Bajo un mensaje cargado de humanidad y sencillez, la vicepresidenta de la República compartió su visión sobre el servicio público, recordando que detrás de cada estadística y decisión de Estado, hay historias de familias que buscan esperanza.
Santo Domingo, Por Julio César García. – El auditorio de la universidad nacional Pedro Henríquez Ureña (UNPHU) fue el escenario donde la JCI dominicana congregó a figuras clave del Estado para reflexionar sobre un desafío impostergable: "Liderar en tiempos de incertidumbre mundial". El evento, que inició con un panel de alto nivel, sirvió de antesala para una emotiva y profunda conferencia de la vicepresidenta Raquel Peña.
Un diálogo sobre el compromiso nacional
La primera parte del encuentro estuvo
marcada por un intercambio dinámico moderado por Adolfo Pérez, quien condujo la
conversación entre panelistas que representan distintas aristas del desarrollo
dominicano: el Doctor Daniel Rivera, senador por Santiago; Andrés Lama, senador
por Bahoruco; y Mayra Jiménez, directora de Supérate. Juntos analizaron cómo la
gestión pública ha debido adaptarse a un entorno global volátil para seguir
dando respuestas a la gente.
Tras el panel, Adolfo Pérez realizó una
magistral introducción de la vicepresidenta, preparando el terreno para una
conferencia que, más que político, resultó ser una reflexión humana sobre el
peso de la responsabilidad.
Gobernar en la incertidumbre: El factor humano
Con la serenidad que le caracteriza,
Peña rememoró los días inciertos de agosto de 2020. Al asumir el cargo en plena
pandemia, describió cómo el miedo y la parálisis global no se enfrentaron solo
con decretos, sino con la conciencia de proteger la vida.
"Las grandes crisis terminan
llegando a la vida cotidiana de las personas", reflexionó, recordando una
carta de una madre santiaguera que le pedía, simplemente, que la República
Dominicana siguiera siendo un lugar donde valiera la pena vivir. Ese anhelo de
dignidad, según Peña, ha sido la brújula para enfrentar desafíos como la
inflación internacional, priorizando siempre a los más vulnerables.

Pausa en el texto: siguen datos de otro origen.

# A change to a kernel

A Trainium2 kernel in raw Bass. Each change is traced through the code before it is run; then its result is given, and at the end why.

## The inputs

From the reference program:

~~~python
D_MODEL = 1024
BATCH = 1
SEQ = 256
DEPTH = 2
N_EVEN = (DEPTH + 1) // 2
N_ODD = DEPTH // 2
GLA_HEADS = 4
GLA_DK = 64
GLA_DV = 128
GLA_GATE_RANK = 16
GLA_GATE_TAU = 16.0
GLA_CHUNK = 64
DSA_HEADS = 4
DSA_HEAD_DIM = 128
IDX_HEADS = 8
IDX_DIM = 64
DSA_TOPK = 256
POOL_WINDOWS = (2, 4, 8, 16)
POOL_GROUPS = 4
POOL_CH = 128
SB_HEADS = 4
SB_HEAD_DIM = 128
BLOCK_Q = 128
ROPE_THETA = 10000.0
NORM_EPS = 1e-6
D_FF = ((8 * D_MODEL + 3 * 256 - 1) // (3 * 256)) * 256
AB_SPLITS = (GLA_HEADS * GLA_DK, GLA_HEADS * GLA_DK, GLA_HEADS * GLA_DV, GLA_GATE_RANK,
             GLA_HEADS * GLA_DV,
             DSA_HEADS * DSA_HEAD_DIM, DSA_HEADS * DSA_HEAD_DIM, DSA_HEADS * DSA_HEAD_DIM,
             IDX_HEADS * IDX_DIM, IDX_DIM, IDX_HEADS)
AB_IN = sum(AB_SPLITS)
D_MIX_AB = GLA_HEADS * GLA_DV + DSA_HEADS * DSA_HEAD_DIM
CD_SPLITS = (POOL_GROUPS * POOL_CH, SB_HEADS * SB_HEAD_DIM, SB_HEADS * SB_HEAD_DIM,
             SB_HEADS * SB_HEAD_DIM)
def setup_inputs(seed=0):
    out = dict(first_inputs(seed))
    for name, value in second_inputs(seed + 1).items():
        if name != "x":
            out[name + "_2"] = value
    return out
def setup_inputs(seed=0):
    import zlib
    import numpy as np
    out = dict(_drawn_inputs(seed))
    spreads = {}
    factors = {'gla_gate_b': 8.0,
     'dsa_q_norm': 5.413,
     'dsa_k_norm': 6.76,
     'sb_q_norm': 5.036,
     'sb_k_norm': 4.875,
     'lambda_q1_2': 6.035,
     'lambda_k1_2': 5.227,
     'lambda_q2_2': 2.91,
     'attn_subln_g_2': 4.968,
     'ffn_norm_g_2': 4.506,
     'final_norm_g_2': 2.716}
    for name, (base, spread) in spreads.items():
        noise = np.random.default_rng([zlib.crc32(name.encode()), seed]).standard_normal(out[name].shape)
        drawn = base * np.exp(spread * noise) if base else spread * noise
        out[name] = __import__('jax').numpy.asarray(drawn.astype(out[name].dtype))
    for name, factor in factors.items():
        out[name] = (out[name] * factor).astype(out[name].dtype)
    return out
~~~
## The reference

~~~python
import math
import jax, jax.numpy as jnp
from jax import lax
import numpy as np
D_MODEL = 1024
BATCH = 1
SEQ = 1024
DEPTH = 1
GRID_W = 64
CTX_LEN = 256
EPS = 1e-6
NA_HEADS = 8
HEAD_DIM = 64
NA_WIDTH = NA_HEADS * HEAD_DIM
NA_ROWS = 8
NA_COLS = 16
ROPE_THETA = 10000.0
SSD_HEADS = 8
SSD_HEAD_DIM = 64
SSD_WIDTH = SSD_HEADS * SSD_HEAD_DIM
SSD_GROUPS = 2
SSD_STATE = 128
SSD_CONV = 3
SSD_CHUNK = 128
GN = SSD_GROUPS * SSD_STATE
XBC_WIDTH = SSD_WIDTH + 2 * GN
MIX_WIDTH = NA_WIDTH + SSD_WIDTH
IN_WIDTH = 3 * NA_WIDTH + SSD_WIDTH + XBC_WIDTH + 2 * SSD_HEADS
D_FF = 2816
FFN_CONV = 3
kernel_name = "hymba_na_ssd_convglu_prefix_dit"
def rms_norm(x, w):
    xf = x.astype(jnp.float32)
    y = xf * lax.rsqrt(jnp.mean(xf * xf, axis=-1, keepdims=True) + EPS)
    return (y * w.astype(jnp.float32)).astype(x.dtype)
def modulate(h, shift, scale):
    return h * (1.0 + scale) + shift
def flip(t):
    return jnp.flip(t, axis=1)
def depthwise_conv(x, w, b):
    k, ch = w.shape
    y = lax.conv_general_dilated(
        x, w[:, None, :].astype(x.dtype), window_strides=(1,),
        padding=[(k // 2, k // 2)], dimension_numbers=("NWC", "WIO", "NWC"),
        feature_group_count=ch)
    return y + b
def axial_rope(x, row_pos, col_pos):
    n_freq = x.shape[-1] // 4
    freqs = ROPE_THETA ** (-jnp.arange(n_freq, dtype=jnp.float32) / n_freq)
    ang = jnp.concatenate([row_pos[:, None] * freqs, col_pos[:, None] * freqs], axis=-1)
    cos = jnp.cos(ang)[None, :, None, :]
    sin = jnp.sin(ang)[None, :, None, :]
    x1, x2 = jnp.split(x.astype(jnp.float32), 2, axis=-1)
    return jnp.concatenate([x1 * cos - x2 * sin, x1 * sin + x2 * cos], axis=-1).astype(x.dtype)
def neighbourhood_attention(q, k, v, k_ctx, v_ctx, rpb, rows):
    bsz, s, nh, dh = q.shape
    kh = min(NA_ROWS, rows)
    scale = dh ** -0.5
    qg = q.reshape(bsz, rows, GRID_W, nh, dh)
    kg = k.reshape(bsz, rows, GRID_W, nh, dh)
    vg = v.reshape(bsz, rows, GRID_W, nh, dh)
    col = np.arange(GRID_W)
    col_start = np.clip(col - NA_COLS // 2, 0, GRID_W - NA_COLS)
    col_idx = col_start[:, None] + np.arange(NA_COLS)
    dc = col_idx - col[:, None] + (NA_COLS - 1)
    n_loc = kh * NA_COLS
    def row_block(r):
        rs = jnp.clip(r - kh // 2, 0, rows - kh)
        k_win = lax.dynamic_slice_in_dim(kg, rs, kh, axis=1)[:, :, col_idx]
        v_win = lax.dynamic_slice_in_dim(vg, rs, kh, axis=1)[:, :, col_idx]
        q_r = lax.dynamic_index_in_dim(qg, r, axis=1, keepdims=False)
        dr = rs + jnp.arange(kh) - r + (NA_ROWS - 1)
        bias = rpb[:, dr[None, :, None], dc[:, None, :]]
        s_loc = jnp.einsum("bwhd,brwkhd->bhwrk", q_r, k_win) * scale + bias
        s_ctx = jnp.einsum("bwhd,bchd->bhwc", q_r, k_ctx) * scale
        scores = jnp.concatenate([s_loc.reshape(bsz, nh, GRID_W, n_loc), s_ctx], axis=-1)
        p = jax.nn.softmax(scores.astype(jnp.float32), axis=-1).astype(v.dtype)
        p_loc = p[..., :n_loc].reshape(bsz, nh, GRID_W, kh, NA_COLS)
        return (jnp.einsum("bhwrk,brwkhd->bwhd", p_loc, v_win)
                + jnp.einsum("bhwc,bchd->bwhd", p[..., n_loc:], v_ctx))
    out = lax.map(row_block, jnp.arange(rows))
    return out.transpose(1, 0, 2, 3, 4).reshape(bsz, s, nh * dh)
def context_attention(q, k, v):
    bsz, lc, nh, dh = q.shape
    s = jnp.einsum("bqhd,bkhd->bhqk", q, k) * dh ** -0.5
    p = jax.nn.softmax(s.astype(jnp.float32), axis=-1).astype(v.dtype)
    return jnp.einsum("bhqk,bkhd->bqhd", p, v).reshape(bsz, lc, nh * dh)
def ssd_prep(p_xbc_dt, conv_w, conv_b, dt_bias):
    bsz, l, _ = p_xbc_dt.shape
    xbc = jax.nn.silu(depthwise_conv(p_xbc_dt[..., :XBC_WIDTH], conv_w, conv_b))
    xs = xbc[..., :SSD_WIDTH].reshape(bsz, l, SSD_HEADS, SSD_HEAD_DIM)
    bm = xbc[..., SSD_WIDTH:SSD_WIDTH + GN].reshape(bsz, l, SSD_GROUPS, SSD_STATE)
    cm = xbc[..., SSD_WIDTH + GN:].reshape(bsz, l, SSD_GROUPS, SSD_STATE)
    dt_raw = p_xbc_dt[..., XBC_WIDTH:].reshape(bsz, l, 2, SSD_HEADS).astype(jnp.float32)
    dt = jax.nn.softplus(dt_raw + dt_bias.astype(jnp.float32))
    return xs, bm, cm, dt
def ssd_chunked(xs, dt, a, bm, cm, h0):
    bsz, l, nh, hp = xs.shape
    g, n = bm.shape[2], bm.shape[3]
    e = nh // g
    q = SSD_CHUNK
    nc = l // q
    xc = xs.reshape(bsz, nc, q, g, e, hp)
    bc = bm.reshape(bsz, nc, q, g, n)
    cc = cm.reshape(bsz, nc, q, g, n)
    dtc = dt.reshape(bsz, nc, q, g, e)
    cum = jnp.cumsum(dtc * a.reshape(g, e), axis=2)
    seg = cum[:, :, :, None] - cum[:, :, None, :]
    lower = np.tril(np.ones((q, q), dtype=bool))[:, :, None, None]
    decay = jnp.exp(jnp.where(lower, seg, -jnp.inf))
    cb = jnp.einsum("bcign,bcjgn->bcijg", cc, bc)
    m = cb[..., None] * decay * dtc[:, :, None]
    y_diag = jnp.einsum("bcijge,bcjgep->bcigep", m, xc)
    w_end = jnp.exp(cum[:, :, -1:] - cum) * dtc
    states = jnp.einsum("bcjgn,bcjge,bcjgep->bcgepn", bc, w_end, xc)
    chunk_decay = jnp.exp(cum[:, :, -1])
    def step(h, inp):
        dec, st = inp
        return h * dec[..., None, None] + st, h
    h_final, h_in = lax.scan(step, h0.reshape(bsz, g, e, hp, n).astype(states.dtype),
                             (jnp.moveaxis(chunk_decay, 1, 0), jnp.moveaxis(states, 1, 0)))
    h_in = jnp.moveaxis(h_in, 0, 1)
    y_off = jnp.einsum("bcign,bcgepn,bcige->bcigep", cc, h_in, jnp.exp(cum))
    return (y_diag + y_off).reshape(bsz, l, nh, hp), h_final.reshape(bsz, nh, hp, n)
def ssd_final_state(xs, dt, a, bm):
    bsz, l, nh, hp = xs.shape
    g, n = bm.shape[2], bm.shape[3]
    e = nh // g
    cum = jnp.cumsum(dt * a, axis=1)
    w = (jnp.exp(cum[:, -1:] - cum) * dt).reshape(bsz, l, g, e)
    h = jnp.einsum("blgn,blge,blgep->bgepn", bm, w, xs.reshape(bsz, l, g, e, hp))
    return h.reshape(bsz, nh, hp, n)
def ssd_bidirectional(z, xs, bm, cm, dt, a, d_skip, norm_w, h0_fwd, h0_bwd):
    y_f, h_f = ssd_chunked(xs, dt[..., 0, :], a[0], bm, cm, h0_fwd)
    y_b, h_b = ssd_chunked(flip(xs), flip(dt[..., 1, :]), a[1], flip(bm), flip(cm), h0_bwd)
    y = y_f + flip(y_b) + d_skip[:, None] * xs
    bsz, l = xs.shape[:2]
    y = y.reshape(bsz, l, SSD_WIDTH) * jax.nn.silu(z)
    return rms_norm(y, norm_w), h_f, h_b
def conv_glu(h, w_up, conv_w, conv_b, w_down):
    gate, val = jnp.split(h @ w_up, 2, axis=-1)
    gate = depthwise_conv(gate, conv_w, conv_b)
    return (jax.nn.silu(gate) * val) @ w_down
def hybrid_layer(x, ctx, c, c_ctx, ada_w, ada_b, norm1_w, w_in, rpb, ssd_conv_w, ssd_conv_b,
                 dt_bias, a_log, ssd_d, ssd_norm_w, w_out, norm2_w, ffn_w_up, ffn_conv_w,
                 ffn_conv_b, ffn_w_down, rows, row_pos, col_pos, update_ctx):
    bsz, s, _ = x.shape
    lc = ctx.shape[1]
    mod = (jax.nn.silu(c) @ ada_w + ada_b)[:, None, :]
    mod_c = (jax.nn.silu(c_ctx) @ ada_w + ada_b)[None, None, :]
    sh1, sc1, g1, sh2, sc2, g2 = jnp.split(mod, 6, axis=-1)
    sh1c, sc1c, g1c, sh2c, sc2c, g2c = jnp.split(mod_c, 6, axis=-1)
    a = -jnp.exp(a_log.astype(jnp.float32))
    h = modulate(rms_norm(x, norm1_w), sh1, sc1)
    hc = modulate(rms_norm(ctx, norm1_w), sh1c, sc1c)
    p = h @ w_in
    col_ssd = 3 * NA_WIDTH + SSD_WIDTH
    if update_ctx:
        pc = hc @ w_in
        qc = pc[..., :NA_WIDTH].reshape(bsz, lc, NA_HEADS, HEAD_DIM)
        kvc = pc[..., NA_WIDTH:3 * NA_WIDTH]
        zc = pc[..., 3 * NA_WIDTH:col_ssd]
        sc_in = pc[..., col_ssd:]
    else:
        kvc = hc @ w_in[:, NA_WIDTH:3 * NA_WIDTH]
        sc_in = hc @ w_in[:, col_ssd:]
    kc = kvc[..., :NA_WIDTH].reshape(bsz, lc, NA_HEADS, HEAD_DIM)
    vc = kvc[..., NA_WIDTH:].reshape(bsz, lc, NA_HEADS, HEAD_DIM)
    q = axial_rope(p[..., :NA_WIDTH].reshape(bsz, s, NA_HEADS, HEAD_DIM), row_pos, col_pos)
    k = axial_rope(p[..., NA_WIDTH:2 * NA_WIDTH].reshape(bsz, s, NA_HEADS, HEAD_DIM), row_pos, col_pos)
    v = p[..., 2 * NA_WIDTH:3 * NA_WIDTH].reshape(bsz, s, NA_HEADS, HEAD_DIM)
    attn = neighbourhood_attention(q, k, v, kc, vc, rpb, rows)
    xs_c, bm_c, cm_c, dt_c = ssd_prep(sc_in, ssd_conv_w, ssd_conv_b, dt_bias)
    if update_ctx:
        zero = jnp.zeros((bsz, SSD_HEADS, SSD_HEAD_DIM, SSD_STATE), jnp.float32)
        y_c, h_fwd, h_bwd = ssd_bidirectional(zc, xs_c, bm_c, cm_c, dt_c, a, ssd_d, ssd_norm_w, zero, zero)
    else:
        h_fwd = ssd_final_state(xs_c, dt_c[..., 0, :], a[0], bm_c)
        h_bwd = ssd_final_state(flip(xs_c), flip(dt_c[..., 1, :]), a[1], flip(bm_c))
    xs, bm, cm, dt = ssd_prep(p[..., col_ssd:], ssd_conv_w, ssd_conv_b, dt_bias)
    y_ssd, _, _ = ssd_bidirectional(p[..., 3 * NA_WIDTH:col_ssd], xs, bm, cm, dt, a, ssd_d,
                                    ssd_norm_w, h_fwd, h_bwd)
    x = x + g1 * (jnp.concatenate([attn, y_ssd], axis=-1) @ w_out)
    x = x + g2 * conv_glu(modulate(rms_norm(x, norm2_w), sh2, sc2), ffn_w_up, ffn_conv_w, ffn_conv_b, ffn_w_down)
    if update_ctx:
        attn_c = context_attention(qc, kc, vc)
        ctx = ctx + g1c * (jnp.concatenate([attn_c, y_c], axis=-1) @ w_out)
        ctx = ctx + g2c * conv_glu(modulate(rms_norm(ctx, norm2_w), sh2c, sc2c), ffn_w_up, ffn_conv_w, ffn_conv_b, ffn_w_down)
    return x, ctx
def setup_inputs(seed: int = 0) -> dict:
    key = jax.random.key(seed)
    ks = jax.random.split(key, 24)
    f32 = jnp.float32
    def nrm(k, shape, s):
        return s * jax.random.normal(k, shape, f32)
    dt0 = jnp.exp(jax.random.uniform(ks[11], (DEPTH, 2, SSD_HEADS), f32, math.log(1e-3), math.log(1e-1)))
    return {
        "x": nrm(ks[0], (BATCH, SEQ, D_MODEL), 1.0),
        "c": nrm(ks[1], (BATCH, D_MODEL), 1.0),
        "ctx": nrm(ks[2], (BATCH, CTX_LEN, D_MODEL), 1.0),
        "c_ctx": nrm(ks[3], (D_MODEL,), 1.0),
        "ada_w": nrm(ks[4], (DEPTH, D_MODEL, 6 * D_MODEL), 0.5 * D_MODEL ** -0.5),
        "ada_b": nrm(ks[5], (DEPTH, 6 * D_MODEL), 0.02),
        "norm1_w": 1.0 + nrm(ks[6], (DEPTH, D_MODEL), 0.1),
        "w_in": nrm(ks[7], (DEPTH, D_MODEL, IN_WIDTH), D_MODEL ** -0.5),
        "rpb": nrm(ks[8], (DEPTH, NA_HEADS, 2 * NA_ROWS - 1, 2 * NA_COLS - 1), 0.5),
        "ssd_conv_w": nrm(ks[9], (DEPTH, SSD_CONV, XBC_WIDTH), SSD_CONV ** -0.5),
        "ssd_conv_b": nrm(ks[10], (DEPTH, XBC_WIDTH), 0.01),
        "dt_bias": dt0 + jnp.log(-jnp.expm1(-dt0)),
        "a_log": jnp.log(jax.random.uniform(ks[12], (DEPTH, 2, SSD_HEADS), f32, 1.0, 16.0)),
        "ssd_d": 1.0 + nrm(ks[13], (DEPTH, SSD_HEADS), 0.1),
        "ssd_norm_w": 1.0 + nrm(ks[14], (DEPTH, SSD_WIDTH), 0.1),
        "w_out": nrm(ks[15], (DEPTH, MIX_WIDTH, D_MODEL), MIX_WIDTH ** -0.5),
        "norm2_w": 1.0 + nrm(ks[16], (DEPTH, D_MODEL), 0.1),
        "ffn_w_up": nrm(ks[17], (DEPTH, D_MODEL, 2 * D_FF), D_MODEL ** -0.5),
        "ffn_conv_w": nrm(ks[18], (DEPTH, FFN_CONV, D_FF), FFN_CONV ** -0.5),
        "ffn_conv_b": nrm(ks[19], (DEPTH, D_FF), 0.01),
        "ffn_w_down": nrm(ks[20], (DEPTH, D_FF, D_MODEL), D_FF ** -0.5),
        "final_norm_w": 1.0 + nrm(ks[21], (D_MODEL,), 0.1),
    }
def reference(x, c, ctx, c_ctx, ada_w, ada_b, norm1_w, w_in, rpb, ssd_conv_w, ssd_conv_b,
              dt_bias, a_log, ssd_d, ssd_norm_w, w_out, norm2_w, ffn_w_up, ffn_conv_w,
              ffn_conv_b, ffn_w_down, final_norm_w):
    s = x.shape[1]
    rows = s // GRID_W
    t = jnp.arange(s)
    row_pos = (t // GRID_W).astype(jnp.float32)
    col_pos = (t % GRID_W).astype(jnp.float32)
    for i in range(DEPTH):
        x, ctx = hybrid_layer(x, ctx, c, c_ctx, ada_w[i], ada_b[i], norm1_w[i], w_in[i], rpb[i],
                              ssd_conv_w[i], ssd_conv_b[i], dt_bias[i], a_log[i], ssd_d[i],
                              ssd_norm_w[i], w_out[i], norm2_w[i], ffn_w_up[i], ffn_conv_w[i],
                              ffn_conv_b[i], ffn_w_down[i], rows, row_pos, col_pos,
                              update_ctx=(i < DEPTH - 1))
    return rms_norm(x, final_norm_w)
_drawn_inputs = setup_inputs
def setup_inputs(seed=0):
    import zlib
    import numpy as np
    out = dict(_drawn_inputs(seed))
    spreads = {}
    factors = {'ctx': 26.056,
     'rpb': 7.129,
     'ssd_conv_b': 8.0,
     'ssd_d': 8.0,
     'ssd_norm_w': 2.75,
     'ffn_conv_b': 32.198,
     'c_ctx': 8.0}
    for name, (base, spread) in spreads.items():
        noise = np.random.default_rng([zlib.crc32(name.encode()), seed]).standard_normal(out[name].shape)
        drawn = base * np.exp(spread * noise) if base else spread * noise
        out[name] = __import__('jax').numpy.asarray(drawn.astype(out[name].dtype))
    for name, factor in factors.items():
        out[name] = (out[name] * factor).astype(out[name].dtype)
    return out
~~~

Ese sentimiento ha sido el motor para
combatir la inflación y reducir la pobreza monetaria del 25% al 17%, enfocando
los recursos en quienes más lo necesitan.
El desafío de la conexión real
La vicepresidenta hizo un paréntesis
para reflexionar sobre el "ruido" de la era digital. Lamentó cómo las
pantallas a veces nos roban la oportunidad de conectar con el otro, instando a
los jóvenes líderes a recuperar el diálogo frente a frente y la autorreflexión.
Ética y legado: Hacer lo correcto
siempre
Para Peña, el liderazgo se define en la
privacidad: "Hacer lo correcto incluso cuando nadie nos ve". Instó a
los presentes a tomar decisiones pensando no en el aplauso inmediato, sino en
el bienestar de las próximas generaciones, subrayando que el poder es una
oportunidad transitoria para servir con integridad.
El equilibrio de una vida dedicada al servicio
Al concluir, en un intercambio cercano
con el público, Raquel Peña compartió que su mayor ancla es la familia. Entre
risas y anécdotas, confesó que la disciplina es lo que le permite cumplir con
el Estado sin dejar de ser la mujer y madre que sus raíces le enseñaron a ser.
Con un mensaje de unidad y esperanza,
Peña se despidió reafirmando que el éxito de una nación no reside en el poder,
sino en la capacidad de su gente para construir, con ética y amor, un futuro
colectivo donde nadie se quede atrás.